KR: At what stage did the configuration of images in each iteration become apparent to you?
RW: This varies. Often the images themselves are a result of chance, the photograph taken in Rue Bonaparte is an example of this; a fraction of a second before or after, and the moment would have passed. Some iterations stemmed from pairings that occurred to me while photographing. The moment when I encountered by chance the Janus bust in the National Archaeological Museum in Athens in 2019, I knew I would pair it with the Janus sculpture I had photographed at the Istanbul Archaeological Museum in 2014, to emphasise the similarities between the two. It was the same case when I photographed the woman with the butterfly resting on her back in 2018 at Melbourne Zoo. I knew then if the image turned out, I would eventually pair it with the photograph I took at the Louvre in 2014, of a small sculpted torso that had a hole in its back. The pairing of the clocks in the Zurich shopfront and the votive plaques hanging in the National Archaeological Museum of Athens happened when working on the first book. Together, the works connected my thinking between the innate time we hold in our bodies and the healing and gratitude that the votive plaques signified, as offerings to the gods.
KR: You work consistently with images of historical sites, museums, and collection-based artefacts. What is it about these contexts and materials that appeal to you?
RW: I am drawn to any visual evidence of history. That’s what attracts me to experimenting with light-sensitive paper – as it absorbs and responds to the environment and the way it is handled – it becomes an artefact of experiences. I am always looking for residues of humanity and signs of decay. The visual interruptions, whether they be a smudge, stain, shadow, remnant, or reflection, are the traces of life I find compelling and beautiful.

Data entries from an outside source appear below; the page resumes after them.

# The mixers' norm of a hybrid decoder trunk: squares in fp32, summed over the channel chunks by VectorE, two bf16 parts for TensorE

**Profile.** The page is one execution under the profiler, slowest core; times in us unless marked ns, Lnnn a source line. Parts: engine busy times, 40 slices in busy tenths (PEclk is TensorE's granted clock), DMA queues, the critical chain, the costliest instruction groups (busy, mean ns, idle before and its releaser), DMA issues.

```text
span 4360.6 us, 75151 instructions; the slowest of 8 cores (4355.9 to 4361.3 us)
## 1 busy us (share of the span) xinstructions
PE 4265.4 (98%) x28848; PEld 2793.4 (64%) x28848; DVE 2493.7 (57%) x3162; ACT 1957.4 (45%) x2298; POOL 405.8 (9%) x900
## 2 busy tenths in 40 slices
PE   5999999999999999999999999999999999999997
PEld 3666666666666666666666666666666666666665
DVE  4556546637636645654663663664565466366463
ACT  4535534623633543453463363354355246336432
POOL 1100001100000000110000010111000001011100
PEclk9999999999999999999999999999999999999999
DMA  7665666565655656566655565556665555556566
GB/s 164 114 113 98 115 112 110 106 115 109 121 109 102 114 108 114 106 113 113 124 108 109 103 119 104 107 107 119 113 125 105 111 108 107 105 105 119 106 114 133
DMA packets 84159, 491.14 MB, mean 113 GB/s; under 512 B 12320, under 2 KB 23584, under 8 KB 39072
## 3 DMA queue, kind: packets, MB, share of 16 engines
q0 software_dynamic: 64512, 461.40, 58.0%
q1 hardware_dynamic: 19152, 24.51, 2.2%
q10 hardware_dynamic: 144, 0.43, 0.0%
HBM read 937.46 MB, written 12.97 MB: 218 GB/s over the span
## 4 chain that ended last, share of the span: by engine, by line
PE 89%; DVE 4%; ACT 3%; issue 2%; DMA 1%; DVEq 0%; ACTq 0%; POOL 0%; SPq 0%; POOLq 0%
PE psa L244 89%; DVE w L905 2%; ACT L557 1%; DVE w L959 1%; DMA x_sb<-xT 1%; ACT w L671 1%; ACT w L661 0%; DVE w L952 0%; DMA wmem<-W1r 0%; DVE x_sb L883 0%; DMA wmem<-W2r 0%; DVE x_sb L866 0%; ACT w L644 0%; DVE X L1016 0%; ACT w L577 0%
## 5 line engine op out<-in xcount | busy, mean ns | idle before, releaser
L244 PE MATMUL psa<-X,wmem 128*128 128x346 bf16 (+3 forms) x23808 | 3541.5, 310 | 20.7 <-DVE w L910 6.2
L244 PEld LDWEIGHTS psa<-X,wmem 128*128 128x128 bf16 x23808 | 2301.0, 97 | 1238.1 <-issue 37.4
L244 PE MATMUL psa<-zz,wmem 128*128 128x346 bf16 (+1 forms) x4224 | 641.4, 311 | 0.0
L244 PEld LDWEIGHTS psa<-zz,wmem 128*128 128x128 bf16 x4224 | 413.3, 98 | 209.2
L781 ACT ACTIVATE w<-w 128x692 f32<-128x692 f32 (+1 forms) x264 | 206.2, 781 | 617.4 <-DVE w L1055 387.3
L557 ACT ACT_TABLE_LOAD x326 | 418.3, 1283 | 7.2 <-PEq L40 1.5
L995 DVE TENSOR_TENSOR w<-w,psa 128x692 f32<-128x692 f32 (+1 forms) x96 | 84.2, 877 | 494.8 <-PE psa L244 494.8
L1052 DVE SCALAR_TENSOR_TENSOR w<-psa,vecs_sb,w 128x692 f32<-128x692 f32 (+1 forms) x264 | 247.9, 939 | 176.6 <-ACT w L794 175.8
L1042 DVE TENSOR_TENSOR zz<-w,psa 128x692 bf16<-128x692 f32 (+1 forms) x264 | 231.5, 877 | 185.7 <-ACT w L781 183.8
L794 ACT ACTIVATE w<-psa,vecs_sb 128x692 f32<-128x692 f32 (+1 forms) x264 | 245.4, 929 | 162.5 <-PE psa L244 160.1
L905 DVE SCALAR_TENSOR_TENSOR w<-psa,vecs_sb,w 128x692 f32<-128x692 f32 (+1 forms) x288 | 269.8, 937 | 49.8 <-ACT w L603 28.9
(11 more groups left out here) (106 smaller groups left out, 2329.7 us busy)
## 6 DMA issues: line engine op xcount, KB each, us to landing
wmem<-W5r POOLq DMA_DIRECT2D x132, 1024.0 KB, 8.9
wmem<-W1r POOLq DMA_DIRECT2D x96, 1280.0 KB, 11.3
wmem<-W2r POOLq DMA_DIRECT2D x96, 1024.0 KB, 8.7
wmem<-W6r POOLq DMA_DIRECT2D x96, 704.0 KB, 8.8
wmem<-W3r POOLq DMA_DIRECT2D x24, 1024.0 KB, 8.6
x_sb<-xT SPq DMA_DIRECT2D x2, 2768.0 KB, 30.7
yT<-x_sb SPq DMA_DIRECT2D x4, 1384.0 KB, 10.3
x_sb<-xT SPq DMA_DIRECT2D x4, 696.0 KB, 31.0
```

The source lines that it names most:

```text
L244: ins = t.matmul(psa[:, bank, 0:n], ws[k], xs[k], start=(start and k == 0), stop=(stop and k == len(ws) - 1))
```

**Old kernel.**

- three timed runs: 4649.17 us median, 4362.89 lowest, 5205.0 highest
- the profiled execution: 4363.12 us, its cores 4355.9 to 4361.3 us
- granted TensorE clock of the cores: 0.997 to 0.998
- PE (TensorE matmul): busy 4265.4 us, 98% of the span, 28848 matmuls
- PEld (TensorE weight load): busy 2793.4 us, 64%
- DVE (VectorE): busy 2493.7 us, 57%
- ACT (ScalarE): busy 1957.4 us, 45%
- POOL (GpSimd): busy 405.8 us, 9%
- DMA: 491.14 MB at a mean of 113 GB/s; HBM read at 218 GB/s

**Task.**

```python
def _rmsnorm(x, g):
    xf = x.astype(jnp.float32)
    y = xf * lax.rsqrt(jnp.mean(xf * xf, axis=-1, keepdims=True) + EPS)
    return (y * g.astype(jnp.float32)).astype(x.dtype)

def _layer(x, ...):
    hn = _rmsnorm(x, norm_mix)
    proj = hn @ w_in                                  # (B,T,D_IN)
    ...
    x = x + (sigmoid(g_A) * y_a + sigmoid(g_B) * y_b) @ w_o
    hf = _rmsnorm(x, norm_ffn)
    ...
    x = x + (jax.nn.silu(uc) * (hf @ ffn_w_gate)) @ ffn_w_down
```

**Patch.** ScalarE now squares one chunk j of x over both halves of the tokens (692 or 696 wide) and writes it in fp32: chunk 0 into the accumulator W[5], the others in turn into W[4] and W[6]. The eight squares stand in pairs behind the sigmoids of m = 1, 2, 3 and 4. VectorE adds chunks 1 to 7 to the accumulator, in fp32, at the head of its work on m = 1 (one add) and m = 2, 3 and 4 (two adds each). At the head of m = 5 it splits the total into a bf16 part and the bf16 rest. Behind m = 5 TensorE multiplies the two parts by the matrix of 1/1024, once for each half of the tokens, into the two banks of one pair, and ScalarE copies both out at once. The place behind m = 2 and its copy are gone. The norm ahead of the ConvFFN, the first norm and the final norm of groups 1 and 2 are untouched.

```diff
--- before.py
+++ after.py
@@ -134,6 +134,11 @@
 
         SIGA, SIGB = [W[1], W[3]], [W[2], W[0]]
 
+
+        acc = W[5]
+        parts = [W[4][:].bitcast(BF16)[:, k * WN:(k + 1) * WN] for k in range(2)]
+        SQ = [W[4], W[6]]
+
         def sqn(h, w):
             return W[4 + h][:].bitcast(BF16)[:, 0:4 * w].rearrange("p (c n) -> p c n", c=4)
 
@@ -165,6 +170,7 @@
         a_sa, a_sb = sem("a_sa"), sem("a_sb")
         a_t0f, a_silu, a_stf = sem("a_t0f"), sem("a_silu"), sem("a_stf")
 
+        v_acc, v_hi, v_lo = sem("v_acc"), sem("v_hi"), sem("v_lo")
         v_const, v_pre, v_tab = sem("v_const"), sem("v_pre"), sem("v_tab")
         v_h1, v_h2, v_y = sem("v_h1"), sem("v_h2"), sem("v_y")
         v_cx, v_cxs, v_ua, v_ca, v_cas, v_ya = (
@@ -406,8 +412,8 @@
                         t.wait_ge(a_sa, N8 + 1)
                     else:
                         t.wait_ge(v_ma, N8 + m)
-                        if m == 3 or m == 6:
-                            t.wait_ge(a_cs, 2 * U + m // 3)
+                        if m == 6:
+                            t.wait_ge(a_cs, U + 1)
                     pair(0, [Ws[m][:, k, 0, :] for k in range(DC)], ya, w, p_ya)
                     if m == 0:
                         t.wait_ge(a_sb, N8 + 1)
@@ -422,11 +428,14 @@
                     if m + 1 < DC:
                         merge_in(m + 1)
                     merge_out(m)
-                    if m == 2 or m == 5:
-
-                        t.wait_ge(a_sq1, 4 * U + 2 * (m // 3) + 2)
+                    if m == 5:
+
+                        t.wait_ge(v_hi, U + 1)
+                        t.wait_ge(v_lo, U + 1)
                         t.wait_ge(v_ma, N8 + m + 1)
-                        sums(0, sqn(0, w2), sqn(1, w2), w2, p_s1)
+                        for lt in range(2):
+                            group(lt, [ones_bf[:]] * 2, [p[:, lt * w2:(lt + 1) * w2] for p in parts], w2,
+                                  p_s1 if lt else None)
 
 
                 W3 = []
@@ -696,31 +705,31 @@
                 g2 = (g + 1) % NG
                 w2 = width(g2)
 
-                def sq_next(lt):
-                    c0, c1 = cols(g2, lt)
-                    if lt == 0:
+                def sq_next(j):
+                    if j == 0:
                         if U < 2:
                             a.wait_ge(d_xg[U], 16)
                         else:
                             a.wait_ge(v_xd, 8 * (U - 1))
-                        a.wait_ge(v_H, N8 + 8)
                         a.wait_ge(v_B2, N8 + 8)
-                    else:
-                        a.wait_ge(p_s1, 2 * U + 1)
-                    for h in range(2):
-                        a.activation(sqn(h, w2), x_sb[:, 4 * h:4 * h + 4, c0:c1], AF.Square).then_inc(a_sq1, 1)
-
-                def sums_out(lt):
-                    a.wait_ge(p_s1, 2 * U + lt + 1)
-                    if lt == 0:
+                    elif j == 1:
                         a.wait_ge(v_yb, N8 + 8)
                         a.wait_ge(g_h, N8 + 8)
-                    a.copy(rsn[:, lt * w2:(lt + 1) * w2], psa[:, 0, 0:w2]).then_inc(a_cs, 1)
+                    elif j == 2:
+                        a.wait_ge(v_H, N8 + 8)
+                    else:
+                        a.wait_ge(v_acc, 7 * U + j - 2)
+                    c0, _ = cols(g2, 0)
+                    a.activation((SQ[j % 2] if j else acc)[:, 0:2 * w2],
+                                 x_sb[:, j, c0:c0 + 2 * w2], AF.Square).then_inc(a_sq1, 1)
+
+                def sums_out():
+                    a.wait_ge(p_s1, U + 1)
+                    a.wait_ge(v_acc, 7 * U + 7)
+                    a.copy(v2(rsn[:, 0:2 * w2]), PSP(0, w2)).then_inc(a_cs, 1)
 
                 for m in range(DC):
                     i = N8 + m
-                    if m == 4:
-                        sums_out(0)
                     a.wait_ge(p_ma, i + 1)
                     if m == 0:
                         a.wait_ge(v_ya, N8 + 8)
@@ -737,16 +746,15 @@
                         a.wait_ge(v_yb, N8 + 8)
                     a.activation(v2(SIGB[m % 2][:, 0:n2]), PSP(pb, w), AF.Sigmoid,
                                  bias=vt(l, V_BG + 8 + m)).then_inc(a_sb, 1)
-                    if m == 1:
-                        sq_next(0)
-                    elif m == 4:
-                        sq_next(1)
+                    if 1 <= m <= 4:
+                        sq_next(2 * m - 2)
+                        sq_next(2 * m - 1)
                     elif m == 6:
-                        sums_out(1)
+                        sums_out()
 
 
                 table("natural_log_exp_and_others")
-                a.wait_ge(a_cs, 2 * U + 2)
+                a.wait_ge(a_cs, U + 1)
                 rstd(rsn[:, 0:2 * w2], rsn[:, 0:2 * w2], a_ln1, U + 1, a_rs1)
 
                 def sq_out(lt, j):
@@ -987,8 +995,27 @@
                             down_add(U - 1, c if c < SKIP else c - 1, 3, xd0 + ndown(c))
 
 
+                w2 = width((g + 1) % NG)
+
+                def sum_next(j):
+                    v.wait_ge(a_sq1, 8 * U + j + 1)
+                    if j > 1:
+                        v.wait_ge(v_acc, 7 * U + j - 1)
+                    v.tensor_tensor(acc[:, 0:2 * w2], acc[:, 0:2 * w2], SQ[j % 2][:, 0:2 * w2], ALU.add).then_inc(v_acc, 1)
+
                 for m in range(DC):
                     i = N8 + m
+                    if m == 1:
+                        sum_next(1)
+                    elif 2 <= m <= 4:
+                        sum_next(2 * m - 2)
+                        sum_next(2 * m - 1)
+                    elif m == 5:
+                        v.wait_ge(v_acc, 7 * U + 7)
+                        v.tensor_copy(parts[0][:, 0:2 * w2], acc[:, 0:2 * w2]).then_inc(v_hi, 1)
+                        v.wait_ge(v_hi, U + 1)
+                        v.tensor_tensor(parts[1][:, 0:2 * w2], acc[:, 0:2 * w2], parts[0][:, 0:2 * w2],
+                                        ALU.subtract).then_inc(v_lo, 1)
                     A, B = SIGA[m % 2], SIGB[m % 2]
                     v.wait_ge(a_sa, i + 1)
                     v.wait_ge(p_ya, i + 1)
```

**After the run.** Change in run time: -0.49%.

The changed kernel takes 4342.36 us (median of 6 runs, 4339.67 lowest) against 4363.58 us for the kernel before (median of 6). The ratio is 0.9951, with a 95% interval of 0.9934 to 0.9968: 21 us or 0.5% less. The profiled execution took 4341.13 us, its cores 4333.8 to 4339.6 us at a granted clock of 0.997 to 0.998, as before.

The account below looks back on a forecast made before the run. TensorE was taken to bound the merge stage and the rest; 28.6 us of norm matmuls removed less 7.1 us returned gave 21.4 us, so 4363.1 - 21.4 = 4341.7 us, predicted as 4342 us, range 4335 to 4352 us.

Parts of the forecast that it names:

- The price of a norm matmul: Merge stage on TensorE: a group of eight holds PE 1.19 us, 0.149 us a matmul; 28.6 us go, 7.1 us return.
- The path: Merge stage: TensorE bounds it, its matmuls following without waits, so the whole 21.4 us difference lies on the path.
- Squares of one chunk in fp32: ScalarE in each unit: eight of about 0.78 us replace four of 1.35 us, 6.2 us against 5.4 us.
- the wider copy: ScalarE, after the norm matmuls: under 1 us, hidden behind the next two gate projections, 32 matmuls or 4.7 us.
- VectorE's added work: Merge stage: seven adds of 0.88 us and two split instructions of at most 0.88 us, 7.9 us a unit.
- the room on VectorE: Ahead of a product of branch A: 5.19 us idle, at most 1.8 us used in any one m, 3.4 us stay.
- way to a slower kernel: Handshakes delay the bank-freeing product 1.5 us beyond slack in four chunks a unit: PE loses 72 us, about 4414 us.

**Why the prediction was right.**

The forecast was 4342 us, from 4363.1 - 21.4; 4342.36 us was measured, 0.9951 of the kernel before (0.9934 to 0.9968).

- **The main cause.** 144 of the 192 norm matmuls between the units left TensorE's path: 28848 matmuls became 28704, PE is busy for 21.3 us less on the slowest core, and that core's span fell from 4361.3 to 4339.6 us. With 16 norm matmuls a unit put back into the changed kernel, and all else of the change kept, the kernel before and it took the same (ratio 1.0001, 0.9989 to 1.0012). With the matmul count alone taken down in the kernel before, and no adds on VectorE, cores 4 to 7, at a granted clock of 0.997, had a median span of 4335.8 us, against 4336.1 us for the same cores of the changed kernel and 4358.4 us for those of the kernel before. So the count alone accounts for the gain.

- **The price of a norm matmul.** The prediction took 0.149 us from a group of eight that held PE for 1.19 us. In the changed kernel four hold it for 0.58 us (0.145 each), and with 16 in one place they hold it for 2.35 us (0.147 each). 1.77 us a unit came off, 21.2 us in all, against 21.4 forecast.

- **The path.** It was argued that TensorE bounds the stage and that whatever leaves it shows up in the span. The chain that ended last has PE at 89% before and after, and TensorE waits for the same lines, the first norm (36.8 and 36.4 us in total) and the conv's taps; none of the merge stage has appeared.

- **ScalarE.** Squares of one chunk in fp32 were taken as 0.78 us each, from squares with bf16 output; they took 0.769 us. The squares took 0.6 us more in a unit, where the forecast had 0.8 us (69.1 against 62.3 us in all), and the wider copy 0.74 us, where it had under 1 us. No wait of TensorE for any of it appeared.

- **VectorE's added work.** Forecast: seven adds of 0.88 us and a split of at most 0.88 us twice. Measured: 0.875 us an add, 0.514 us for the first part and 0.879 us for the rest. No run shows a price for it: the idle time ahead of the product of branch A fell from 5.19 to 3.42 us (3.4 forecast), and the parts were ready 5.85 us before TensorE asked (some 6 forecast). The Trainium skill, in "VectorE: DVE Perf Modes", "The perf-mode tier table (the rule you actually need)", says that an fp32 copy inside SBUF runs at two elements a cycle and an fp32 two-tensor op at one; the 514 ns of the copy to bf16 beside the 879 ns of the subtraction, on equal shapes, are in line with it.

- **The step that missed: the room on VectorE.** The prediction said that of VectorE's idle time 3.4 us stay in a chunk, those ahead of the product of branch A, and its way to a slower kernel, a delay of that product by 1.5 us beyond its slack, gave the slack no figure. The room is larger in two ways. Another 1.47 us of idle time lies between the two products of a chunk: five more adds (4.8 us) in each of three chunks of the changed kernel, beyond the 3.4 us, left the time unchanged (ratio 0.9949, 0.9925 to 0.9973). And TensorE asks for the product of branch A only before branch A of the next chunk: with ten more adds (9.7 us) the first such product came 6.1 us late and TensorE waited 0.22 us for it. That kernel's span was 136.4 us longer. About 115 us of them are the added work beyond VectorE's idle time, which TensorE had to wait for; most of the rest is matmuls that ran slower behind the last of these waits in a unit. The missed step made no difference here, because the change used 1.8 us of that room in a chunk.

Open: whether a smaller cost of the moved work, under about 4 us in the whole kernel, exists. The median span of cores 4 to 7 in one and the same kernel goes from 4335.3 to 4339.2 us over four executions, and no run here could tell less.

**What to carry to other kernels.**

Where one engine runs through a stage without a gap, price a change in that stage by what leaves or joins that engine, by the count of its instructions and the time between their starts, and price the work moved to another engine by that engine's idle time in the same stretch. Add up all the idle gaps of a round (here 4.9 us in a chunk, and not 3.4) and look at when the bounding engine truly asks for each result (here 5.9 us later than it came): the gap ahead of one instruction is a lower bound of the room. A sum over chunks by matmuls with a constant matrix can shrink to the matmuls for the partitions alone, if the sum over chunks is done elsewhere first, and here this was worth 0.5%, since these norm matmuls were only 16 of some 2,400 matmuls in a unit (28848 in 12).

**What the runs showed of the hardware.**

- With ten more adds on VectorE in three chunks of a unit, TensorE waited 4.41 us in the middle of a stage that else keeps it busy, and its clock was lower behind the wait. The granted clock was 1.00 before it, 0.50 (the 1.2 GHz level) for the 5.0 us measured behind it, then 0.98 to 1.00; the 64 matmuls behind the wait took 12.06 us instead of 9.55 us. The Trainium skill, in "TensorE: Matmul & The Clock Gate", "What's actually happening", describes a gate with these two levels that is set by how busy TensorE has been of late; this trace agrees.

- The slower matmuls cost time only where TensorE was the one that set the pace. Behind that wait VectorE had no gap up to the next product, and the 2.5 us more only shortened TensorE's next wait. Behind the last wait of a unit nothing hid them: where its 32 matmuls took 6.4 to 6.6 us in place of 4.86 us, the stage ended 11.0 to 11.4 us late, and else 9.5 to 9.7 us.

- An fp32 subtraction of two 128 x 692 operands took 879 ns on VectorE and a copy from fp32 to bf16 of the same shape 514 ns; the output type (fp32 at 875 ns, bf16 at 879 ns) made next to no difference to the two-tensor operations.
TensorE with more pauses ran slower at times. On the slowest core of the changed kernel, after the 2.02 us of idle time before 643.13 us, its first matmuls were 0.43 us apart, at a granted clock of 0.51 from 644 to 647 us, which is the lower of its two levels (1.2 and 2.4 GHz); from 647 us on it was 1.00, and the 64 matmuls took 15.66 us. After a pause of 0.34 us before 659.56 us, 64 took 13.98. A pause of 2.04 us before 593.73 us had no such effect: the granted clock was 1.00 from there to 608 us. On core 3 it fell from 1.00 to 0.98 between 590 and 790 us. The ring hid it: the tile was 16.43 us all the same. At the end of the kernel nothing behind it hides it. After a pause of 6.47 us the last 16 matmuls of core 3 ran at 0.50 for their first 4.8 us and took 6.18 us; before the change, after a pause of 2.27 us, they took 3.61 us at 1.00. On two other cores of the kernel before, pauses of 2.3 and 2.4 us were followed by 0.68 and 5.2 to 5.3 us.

KR: Central to your practice is the process and materiality of photography. How do you combine this with your ongoing consideration of the relationship between time, memory, and experience?
RW: Processing a roll of film is a good example of how the medium generates unexpected results, while exposing any disconnect between experience and recollection. In 2013, I made a series of black and white Mural prints that are enlargements of consecutive frames in a roll of film. I printed the natural sequence of the frames, as a map of the choices I made at the time. These works reinforce the perception of my practice as an accumulation of ideas and experiences, and the photographs I create operate as an anchor point or pathway between the past and the future.
KR: Finally, can you tell us about the origins of σκιά σκιά σκιά, ombra ombra ombra, and shadow shadow shadow?
RW: Repeating the word shadow in Greek, Italian and English is a reference to my cultural heritage, and my previous exhibition Echo, where historic and contemporary forms of photography were connected by the depiction of absence. I was thinking about a shadow’s relationship to early photography and the silhouettes that form on the unfixed paper inside the book, as echoes of images. For me, the title draws a parallel between language and photography and how for both, repetition can shift meaning.
*This conversation took place via email during September and October 2021.
unfixed: σκιά σκιά σκιά ombra ombra ombra shadow shadow shadow (2021) is a self-published artist book, released to coincide with her eponymous solo exhibition at Sutton Gallery, Melbourne. Adapted in this instance as a record of the works in the exhibition, it is simultaneously a catalogue and an active artwork.